Il 6 dicembre 1944, il treno per il gruppo di Kasztner era pronto alla stazione di Budapest, destinazione la Svizzera. André Biss, il nipote di Brand, che era nell’organizzazione dei sionisti di Kasztner e che operò con lui, conferma nella sostanza le parole di Eichmann in un libro scritto successivamente e soprattutto spiega nei dettagli come era composto il gruppo di coloro che erano stati selezionati per partire. Il gruppo più numeroso, l’orgoglio di Kasztner, era la gioventù sionista (membri di varie organizzazioni, non solo i ‘socialisti’ ma anche i revisionisti), in gran parte coinvolti nell’opera di controllo dei campi di raccolta. Poi venivano la madre di Kasztner, i suoi fratelli, le sorelle ed altri membri della sua famiglia. Quindi i dirigenti delle organizzazioni sioniste e le loro famiglie. I membri delle famiglie di coloro che avevano lavorato con lui per conto dei nazisti erano una cinquantina. Infine venivano circa 300 ricchi ebrei che avevano pagato in contanti per il viaggio, perché si era dovuto raccogliere il denaro richiesto dai tedeschi. In tutto erano 1684 passeggeri.[4] Ecco chi erano gli ebrei che Katszner voleva salvare. I sionisti, i ricchi ebrei e i suoi familiari. La maggior parte degli altri 450.000 ebrei d’Ungheria finirono la loro vita ad Auschwitz.
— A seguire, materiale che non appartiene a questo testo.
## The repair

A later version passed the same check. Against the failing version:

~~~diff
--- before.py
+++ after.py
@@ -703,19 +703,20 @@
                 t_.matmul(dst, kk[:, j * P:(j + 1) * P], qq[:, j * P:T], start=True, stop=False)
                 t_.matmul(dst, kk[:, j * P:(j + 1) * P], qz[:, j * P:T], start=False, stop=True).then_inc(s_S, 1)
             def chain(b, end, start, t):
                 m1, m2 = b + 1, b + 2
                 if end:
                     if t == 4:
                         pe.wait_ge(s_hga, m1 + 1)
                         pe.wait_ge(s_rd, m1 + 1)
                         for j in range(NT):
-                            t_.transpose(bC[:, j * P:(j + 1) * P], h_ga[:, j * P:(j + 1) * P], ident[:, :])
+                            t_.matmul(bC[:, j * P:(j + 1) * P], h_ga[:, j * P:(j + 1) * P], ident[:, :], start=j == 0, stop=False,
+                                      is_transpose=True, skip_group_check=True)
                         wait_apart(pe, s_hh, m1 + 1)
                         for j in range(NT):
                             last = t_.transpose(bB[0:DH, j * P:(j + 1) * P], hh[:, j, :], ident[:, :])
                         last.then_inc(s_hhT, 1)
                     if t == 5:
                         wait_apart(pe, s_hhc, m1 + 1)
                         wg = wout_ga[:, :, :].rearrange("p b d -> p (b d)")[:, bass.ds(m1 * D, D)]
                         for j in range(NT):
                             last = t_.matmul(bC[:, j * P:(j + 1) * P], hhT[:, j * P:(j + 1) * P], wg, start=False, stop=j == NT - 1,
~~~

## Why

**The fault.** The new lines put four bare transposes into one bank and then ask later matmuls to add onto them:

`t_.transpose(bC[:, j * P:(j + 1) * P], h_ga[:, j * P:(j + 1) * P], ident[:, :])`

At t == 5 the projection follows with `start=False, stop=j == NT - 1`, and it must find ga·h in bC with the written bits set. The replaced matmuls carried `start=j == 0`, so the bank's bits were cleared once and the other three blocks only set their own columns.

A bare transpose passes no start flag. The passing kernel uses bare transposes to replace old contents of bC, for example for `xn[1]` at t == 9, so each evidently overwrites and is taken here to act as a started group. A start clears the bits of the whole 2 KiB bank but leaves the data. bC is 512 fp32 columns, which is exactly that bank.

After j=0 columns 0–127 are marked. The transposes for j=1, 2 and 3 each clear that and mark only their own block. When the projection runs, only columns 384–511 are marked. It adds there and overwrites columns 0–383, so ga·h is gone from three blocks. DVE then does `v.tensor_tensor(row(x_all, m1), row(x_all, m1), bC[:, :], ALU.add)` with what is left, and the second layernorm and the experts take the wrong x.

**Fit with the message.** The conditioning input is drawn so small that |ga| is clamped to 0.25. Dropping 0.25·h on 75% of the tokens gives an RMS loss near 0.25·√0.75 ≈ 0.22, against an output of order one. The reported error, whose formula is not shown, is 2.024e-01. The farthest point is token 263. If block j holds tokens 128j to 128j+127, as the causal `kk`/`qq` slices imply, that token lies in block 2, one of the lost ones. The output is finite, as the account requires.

Dopo la guerra, il «socialista» Kasztner, occupò posti di prestigio nell’amministrazione dello Stato di Israele. La sua vicenda venne tenuta nascosta dai suoi compagni laburisti fino a quando un sopravissuto dell’Olocausto lo riconobbe e lo denunciò. Al processo, malgrado prove schiaccianti contro di lui, fu proclamato innocente (tre giudici contro due). L’intero partito laburista si schierò con lui. Kasztner fu misteriosamente assassinato il 3 marzo del 1957.

Prima di fare le sue stupide e ipocrite dichiarazioni al memoriale dell’olocausto, Bush avrebbe dovuto informarsi meglio: I sionisti furono i primi a non voler fare bombardare le linee ferroviarie che portavano ad Auschwitz. Essi erano perfettamente d’accordo in questo con i loro alleati britannici e americani.
Per salvare gli ebrei dei campi gli americani avrebbero dovuto bombardare Tel Aviv dopo essersi assicurati che tutti i caporioni sionisti, primi tra tutti Weizmann, Sharret e l’intero Histadrut , vi fossero presenti.